Article on the Problem of the Dead Hand
Geoffrey R. Kirsch (Law Clerk to the Honorable D. Brock Hornby, United States District Court for the District of Maine) recently published an article entitled, Henry James, Inheritance, and the Problem of the Dead Hand, 47 Real Prop. Tr.& Est. L.J. 435 (Winter 2013). Provided below is the Editors’ Synopsis provided by the Real Property, Trust and Estate Law Journal:
Authors have written countless volumes of literature on the problem of the dead hand. This Article addresses how American fiction writer Henry James Jr. wrestled with the dead hand dilemma in many of his literary works and analyzes how the concept came to exist not only in American law, but also in American culture. James’s life entangled with the problem of the dead hand on many occasions, which likely explains his fascination with the topic. John Chipman Gray, James’s friend, became one of Harvard’s most memorable law professors when he published his treatise The Rule Against Perpetuities, which contained the seemingly simplistic formulation of the rule, which law students continue to learn.
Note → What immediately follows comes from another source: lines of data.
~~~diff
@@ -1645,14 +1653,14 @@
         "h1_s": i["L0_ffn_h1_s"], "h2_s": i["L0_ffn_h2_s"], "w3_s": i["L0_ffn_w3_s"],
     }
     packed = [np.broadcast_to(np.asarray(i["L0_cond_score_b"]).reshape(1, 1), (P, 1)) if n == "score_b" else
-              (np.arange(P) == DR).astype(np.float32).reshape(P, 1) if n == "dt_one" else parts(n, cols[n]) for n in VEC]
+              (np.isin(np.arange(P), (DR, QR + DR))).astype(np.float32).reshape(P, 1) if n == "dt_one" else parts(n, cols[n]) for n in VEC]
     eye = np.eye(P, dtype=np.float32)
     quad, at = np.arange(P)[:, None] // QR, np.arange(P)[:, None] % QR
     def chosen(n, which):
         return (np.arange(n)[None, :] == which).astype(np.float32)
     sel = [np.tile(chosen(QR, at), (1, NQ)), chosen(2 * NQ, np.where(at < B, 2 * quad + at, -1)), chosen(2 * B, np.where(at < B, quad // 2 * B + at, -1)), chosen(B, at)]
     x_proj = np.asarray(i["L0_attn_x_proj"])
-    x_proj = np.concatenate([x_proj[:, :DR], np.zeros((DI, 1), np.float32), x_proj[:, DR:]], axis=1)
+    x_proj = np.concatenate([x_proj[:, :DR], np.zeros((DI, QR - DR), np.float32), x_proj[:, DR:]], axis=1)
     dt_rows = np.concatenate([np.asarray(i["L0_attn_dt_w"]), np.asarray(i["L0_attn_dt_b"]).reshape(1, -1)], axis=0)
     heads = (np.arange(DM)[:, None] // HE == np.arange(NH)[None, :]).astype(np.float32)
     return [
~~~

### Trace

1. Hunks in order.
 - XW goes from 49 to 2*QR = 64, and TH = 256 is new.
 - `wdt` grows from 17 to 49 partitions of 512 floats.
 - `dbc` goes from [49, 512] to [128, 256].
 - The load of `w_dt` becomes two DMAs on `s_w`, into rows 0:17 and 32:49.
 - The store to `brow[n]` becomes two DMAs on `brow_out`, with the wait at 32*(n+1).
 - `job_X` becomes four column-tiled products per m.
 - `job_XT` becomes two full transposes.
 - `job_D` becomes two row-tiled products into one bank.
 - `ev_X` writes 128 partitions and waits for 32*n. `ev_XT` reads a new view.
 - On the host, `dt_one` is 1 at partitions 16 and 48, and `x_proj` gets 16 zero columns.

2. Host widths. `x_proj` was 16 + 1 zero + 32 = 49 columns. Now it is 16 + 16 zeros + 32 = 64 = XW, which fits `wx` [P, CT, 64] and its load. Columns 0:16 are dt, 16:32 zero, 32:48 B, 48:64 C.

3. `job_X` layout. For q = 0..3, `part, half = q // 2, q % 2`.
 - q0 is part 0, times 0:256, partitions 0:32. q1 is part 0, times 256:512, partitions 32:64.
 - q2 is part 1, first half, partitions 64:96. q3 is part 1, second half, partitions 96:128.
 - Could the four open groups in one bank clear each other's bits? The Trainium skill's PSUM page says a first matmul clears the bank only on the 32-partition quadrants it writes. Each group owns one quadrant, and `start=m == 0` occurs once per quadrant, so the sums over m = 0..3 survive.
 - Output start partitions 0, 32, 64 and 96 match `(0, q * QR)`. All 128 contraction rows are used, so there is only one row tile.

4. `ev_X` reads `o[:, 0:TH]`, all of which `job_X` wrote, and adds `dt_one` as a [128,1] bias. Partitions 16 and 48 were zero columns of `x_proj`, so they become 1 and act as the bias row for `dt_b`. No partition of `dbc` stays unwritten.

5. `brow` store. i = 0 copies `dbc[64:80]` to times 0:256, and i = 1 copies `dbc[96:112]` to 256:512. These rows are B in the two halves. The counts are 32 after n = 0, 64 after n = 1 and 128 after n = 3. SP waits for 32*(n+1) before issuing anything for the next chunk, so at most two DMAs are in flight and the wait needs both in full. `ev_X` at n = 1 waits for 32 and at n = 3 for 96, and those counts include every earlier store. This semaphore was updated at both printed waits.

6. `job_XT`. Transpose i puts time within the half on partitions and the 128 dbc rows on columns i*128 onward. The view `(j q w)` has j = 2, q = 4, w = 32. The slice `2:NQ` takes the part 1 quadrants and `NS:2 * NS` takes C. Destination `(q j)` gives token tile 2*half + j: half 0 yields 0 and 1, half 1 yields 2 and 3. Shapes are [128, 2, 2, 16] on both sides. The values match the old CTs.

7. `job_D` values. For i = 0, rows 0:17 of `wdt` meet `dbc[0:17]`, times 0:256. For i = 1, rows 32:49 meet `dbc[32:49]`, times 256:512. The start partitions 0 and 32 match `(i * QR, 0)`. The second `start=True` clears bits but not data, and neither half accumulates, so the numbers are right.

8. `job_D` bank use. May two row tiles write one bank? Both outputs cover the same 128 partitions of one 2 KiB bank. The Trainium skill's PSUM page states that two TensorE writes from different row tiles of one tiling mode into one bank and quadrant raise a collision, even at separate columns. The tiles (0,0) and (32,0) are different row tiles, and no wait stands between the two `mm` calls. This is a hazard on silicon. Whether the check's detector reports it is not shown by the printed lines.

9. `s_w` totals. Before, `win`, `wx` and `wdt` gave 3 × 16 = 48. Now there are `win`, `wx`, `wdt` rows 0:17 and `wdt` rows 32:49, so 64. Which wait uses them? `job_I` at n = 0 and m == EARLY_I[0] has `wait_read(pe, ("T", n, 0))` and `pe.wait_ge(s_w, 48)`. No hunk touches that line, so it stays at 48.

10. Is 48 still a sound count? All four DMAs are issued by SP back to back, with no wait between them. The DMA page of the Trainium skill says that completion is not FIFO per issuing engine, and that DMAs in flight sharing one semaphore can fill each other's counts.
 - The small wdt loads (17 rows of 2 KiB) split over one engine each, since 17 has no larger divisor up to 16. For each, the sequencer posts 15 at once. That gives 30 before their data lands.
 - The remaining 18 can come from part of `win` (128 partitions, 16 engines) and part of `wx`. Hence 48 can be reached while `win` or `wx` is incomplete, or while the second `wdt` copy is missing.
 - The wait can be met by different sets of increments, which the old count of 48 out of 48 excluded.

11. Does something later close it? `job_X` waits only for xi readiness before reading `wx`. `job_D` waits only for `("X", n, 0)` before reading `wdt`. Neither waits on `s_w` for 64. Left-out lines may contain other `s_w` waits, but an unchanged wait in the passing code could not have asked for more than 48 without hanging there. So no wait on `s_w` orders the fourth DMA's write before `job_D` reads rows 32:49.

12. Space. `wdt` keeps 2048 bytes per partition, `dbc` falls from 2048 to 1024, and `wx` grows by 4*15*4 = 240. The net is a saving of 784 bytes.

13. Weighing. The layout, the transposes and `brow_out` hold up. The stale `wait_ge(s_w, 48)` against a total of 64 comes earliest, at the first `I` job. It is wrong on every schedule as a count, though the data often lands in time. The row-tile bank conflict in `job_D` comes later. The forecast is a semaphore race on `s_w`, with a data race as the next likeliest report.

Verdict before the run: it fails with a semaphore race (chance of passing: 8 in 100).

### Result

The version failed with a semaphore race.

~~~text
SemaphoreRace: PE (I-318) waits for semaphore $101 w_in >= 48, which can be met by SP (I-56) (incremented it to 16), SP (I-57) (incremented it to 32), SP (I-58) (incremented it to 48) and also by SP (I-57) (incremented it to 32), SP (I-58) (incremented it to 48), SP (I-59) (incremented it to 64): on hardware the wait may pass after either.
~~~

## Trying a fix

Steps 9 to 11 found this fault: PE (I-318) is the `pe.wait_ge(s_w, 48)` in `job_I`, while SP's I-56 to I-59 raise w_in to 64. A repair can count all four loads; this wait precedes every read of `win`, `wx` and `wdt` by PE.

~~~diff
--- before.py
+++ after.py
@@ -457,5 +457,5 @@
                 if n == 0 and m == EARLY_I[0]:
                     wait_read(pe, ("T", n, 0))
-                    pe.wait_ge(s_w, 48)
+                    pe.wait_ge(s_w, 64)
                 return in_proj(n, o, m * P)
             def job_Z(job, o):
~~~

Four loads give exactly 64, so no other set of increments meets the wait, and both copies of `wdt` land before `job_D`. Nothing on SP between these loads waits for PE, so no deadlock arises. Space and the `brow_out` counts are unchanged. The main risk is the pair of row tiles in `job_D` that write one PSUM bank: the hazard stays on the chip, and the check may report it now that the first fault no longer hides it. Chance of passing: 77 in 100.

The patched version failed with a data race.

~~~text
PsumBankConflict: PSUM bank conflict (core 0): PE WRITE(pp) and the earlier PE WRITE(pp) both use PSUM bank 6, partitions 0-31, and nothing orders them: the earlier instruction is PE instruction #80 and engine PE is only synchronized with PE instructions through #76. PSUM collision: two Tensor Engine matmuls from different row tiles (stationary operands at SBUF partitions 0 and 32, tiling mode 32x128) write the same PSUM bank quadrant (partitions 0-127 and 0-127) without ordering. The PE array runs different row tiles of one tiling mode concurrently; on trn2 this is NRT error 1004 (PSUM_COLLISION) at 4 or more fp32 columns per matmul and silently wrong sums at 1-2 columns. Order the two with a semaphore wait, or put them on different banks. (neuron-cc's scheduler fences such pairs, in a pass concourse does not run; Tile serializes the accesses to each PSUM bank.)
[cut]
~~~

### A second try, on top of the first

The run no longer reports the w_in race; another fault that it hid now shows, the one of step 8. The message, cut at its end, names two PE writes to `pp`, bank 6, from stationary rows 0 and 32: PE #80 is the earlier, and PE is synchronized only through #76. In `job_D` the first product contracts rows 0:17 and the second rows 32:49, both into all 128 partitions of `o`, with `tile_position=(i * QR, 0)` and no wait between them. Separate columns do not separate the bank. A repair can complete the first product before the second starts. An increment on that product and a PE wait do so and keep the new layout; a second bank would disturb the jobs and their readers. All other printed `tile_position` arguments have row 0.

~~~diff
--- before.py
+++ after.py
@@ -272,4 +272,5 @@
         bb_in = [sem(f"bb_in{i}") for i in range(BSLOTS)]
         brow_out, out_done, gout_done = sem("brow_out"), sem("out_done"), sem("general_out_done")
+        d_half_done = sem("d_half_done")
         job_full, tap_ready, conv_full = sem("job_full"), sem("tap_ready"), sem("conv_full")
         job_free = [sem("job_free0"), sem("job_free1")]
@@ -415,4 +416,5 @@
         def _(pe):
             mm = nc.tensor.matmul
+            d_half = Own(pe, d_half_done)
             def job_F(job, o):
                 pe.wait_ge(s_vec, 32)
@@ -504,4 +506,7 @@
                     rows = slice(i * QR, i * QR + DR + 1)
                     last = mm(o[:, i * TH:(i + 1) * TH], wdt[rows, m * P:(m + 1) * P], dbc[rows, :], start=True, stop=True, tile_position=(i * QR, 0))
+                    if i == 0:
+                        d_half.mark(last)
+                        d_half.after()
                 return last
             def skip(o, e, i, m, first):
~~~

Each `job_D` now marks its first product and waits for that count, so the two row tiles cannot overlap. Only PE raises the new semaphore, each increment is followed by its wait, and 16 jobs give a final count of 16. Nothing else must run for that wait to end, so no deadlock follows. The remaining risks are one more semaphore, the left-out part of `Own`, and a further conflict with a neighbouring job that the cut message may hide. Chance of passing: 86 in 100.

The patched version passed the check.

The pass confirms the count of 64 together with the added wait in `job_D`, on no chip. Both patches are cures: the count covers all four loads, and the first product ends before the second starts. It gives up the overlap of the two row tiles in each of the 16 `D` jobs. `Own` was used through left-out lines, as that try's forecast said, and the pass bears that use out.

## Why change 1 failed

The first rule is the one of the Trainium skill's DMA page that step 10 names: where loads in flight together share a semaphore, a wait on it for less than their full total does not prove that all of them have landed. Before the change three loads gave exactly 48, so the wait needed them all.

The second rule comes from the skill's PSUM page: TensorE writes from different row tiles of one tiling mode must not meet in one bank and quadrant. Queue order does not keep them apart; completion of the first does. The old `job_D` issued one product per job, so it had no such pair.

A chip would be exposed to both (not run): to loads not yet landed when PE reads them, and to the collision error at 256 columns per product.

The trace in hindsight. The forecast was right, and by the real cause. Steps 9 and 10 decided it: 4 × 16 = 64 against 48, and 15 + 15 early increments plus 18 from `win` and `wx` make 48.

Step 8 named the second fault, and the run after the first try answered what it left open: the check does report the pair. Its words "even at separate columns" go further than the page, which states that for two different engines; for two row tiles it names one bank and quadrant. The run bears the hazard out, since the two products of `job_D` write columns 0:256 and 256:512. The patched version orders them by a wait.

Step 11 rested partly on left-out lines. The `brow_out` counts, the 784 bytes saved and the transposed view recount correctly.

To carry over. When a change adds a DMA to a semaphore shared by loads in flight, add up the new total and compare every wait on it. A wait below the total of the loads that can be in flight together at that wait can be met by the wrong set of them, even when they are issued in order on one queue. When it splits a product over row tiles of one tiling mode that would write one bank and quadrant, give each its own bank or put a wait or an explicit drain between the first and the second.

Years earlier, James’s father contested the will of James’s grandfather and prevailed when the court ruled that the grandfather’s conditions violated the Rule Against Perpetuities. Although James Sr. overcame the oppressive dead hand imposed by his father, his father’s behavior exemplifies traditional principles of trust and estate law in the United States. The Uniform Trust Code supports the notion that no child has a right to inherit, and therefore, courts may not terminate trusts when termination would disturb such conditions. Conversely, James Jr. likely would approve of the Restatement (Third) of Trusts, which allows modification when the reasons for modification outweigh the material purpose.